Every 23rd of November, its time to remember. Calls from near and dear ones wake me up at 12 am, "Happy Birthday!" , E-cards remind me even more of how much people care from across the seas..., they are all well meaning and I have to say, it shames me of how many people are actually so caring to remember me when I hardly remember anybody's birthdays! Yes, its a confession of sorts, I am horrible at remembering birth days!... wait, make that horrible at remembering anything!
But how i wish i could forget...
Its strange and unsocial, i like to be alone on my birthday, getting out weakens my resolve, my resolve to forget, what am i going on about? It was the day i was born and like one of my best friends reminded me "Todays ur day!... grab it by both hands!" but yet, i miss ... what it feels like , just for a moment's touch i would give all the birthdays gone and yet to come. Since the only first 2 years of my life I got to spend with her, Only a picture in her arms shows me ... what happiness feels like and that i felt it once... true happiness.

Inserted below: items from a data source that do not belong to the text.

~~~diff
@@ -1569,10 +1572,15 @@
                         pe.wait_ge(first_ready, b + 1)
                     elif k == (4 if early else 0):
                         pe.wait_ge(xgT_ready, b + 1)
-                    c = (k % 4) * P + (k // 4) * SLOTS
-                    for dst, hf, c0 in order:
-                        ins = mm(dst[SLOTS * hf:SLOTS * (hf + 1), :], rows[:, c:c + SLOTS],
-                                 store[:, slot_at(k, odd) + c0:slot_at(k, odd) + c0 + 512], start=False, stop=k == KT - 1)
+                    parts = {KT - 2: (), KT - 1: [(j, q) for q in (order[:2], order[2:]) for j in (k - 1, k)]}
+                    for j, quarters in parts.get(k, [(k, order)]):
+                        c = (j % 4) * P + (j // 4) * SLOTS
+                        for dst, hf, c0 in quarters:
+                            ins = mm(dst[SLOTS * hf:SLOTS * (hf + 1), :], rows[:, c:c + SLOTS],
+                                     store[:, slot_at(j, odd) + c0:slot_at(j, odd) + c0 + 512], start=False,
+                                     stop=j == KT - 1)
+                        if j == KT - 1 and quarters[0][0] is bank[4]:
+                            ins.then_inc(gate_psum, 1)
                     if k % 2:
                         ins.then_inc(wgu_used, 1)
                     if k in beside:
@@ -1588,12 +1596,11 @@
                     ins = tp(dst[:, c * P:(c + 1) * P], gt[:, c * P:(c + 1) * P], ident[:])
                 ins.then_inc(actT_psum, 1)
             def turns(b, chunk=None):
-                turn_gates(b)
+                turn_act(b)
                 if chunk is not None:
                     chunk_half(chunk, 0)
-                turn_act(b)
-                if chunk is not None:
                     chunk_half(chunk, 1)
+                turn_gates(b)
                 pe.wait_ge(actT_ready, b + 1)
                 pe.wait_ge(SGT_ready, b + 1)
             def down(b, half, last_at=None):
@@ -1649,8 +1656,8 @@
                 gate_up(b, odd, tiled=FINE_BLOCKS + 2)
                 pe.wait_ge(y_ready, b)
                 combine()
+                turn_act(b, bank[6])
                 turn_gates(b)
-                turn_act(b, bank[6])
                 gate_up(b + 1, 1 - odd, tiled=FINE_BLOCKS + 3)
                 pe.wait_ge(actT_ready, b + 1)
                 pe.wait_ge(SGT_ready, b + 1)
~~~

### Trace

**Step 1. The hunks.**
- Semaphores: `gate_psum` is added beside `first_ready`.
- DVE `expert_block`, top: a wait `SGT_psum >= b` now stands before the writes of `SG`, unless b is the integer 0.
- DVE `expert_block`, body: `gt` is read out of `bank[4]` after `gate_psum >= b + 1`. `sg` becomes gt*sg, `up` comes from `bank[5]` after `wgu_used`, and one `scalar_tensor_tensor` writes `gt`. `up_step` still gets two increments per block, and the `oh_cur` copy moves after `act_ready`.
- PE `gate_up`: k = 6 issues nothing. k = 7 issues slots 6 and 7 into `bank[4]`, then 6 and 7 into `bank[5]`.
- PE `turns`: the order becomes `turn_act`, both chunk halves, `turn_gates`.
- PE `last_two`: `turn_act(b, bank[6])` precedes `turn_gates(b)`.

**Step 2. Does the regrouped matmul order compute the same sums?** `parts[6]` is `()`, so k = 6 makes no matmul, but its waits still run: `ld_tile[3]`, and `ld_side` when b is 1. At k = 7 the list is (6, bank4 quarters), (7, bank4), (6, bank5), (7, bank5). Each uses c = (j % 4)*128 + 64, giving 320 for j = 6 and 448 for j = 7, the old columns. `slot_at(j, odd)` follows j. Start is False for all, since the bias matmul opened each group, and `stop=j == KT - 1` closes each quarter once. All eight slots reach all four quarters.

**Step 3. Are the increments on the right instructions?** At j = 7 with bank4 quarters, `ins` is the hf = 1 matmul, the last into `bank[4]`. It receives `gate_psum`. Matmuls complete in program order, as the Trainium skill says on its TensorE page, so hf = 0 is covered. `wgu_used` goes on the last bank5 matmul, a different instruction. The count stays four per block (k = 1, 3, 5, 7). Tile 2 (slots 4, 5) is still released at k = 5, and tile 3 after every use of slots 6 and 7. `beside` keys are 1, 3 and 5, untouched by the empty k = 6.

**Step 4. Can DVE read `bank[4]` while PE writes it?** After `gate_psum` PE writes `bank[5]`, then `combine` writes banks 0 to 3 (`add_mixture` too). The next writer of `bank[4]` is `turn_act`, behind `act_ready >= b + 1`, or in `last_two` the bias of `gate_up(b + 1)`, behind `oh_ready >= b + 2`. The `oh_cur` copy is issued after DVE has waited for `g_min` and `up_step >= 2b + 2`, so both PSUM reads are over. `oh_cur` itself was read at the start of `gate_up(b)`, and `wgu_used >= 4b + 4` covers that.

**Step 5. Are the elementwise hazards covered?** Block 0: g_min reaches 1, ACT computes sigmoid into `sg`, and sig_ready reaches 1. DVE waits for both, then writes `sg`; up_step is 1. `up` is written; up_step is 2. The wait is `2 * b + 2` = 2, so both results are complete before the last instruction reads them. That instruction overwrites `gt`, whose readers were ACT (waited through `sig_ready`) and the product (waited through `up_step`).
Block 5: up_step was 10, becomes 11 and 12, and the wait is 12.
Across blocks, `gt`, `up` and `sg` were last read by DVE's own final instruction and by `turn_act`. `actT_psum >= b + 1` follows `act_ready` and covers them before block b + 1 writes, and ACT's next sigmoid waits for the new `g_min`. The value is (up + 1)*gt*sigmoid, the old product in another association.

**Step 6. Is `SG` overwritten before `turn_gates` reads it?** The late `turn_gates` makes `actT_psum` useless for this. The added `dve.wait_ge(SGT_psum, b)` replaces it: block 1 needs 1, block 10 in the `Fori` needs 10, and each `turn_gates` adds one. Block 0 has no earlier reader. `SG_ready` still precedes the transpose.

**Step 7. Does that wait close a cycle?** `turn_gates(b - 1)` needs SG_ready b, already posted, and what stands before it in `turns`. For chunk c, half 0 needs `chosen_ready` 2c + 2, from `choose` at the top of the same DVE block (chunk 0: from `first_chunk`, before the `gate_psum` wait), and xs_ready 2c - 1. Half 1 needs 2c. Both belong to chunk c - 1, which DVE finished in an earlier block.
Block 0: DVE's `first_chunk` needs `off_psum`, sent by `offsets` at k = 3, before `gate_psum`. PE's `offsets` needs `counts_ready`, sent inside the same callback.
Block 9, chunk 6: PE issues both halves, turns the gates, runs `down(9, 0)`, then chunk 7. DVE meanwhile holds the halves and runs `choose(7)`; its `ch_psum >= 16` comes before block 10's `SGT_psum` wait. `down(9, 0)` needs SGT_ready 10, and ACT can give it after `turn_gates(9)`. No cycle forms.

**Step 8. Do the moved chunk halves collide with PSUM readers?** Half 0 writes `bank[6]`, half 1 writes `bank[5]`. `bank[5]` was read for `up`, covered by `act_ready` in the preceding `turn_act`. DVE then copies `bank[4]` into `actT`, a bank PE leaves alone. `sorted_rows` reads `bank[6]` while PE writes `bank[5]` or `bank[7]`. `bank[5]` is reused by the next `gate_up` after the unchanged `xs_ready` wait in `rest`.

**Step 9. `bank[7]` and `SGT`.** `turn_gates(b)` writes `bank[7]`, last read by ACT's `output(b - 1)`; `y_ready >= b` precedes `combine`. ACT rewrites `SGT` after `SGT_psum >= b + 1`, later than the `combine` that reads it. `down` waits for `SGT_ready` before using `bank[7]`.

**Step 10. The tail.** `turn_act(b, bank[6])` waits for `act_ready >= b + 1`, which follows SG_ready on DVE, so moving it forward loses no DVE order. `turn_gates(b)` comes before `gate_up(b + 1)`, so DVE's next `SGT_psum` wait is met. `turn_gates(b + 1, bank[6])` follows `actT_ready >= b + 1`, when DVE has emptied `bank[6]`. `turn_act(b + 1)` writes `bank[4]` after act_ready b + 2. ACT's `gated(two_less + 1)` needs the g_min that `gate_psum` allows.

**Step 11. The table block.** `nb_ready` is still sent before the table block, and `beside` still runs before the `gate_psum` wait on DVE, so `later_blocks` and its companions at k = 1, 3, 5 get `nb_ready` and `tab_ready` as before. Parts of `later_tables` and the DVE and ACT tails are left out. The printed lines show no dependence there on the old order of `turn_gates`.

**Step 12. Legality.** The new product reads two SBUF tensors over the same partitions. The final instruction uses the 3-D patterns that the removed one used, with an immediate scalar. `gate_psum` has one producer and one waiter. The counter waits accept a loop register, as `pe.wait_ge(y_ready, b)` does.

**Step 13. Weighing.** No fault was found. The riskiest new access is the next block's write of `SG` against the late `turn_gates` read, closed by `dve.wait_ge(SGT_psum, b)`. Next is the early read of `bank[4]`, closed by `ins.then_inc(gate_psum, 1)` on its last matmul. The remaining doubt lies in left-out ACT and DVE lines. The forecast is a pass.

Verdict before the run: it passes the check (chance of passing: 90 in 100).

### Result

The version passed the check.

Its been long since I have forgotten. 
Yet , its unfair, all the cliched quotes tell me so ... "make the most of today" ... " live in the present" ... " past is a story told... let the future be written in gold" i know brother, i know. Just that this is me, just like you are you. Let me be, let me revel in sorrow today, for the present will never leave me tomorrow. Yes, vagueness and absurdity ... just like the lines You read right now, but is it a way of reconciliaton, maybe commune with a different realm, or maybe its all in my head huh?! I have written about that in "the triumph of death" so i wont go into that territory again, but again its my day of absurdity right?!
All this sensitivity leaves me a bad sport on birthdays, when friends and family expect you to be happy and celebrate their presence in your life and vice-versa. I know it may sound a little more than crazy, yet when i am around others on my birthday, I sulk!, literally! its so much easier to sound cheerful over the phone! Lucky my family aint around me to see that this year! Ah! well, but my friends didnt let that get in the way, I got a beautiful leather bound journal to pen down my thoughts and a cactus plant! Yes, as metaphorical as it may sound, it is held in a flower pot made by handicapped children which makes it all the more special! ..its true and its so beautiful, heres, a picture of it sitting on my brand new leather journal ! 
 
Also, i see the world around me on my birthday and in India its easier to see the sufferring poor and children working than anywhere in the world i think, one doesnt have to go far to see our rich - poor divide, so glaringly obvious in every traffic light with children begging in torn clothes...
But thats a different sob story. Lets stick to mine, its my day after all !

1 comment:

Maya said...

As you said it yourself, its your day, so you can do as you please.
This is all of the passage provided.